I can use Python Beautiful Soup module to extract news items from a site feed URL. But suppose the site has no feed and I need to extract news articles from it on daily basis as if it had a feed.
The site https://www.jugantor.com/ has no feed. Even by googling, I did not find any . With the following code snippet, I tried to extract the links from the site . The result shows links such as 'http://epaper.jugantor.com'. But the news items appearing on the site are nor included in the extracted links.
My Code:
from bs4 import BeautifulSoup
from urllib.request import Request, urlopen
import re
def getLinks(url):
USER_AGENT = 'Mozilla/5.0 (Windows; U; Windows NT 5.1; de; rv:1.9.1.5) Gecko/20091102 Firefox/3.5.5'
request = Request(url)
request.add_header('User-Agent', USER_AGENT)

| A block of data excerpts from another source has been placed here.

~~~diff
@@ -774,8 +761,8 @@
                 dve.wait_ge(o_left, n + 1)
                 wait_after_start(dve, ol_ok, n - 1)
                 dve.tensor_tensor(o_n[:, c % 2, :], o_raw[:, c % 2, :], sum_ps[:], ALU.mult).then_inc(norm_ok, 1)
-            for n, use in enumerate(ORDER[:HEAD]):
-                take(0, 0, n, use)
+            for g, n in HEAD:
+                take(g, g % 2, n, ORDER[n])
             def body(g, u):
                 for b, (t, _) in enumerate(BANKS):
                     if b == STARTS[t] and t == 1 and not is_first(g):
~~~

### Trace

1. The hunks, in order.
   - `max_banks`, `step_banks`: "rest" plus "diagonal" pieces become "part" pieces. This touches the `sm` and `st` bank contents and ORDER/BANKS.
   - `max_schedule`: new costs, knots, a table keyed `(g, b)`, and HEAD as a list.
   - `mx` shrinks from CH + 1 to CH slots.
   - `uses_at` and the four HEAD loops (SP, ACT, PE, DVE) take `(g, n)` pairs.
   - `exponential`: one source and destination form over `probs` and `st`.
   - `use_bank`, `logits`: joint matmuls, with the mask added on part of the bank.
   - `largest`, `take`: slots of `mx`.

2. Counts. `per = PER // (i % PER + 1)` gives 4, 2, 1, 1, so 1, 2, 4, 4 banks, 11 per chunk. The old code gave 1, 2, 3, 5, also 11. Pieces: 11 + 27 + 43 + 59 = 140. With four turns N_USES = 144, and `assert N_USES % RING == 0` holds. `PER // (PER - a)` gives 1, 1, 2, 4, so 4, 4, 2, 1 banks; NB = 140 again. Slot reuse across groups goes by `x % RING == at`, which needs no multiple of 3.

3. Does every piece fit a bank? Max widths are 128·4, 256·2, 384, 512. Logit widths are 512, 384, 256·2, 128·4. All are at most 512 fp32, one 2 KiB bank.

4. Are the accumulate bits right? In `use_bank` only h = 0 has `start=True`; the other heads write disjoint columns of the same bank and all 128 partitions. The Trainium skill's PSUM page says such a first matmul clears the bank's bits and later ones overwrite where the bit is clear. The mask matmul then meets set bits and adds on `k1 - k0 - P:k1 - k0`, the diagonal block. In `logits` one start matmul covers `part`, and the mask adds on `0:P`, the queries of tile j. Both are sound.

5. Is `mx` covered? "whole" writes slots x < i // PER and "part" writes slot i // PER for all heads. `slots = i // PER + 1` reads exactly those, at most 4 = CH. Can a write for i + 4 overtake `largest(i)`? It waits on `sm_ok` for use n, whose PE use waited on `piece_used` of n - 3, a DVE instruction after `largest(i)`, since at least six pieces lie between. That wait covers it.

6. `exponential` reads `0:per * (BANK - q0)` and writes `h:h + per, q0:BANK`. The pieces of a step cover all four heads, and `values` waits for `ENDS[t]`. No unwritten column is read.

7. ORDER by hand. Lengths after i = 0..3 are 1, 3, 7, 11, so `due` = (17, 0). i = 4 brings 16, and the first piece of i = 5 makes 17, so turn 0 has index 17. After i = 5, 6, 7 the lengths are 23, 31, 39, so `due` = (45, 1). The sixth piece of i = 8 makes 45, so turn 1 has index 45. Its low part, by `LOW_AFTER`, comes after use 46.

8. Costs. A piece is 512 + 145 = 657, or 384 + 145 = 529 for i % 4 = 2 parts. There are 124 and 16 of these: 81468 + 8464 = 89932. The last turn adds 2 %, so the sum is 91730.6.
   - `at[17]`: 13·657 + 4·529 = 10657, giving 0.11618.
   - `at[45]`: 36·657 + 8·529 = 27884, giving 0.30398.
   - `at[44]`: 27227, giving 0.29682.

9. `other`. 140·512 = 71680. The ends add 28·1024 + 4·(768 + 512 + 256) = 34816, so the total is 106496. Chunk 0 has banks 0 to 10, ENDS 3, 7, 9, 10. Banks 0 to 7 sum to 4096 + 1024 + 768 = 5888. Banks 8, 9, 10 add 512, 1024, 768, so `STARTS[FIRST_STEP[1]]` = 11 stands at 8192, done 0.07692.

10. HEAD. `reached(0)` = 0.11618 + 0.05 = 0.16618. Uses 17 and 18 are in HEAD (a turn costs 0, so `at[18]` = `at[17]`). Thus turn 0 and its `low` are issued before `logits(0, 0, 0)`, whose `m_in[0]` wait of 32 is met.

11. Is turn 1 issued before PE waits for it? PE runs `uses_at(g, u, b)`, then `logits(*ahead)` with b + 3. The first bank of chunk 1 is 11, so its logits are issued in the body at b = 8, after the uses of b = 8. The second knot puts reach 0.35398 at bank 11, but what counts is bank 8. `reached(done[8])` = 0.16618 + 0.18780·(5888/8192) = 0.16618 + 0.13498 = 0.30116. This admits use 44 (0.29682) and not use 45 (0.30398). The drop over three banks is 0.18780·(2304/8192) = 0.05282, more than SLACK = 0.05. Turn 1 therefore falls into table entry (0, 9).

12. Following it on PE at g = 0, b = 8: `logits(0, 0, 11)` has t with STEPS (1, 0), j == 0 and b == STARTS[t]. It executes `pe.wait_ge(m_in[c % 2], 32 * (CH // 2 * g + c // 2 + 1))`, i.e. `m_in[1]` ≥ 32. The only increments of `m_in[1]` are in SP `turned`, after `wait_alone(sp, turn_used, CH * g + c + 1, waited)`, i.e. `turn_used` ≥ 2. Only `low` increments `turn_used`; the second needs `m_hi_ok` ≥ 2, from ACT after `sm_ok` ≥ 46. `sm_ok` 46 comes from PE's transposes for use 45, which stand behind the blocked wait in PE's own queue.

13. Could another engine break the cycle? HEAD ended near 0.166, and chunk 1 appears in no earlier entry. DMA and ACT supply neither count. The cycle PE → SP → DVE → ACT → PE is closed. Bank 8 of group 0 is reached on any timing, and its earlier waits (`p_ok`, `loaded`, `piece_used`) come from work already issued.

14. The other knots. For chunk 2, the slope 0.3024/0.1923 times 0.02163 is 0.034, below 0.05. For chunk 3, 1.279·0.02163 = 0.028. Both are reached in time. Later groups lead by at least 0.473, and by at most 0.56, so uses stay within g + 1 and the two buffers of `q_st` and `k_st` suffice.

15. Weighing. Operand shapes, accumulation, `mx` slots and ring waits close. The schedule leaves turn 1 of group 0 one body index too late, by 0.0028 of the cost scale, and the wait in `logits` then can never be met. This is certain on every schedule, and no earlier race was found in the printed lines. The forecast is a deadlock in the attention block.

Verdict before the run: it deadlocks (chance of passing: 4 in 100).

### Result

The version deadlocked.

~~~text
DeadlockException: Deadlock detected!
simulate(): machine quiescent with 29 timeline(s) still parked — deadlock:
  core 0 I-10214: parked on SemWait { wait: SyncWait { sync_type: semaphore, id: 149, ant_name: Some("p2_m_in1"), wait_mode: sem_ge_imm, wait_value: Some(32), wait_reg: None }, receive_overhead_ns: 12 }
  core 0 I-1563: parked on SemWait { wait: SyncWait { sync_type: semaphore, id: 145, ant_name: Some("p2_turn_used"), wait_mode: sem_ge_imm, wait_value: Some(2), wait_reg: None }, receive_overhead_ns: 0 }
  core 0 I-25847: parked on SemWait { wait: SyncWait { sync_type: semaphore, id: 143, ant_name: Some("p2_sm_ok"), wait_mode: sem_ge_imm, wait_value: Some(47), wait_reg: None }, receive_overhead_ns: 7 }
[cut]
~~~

response = urlopen(request)
content = response.read().decode('utf-8')
response.close()
soup = BeautifulSoup(content, "html.parser")
links = []
for link in soup.findAll('a', attrs={'href': re.compile("^http://")}):
links.append(link.get('href'))
return links
print(getLinks("https://www.jugantor.com/"))
Obviously this does not serve the intended purpose. I need all the news article links of 'https://www.jugantor.com/' on a daily basis as if I acquire them from a feed. I can use a cron job to run a script daily. But the challenge remains in identifying all articles published on a particular day and then extracting them.
How can I do that ? Any python module or algorithm etc ?
N.B: A somewhat similar question exists here which does not mention the feed to be the the parsing source.It seems the OP there is concerned to extract articles from a page that lists them as a textual snapshot. Unlike that question, my question focuses on sites that do not have any feed. And the only answer existing there does not address this issue however.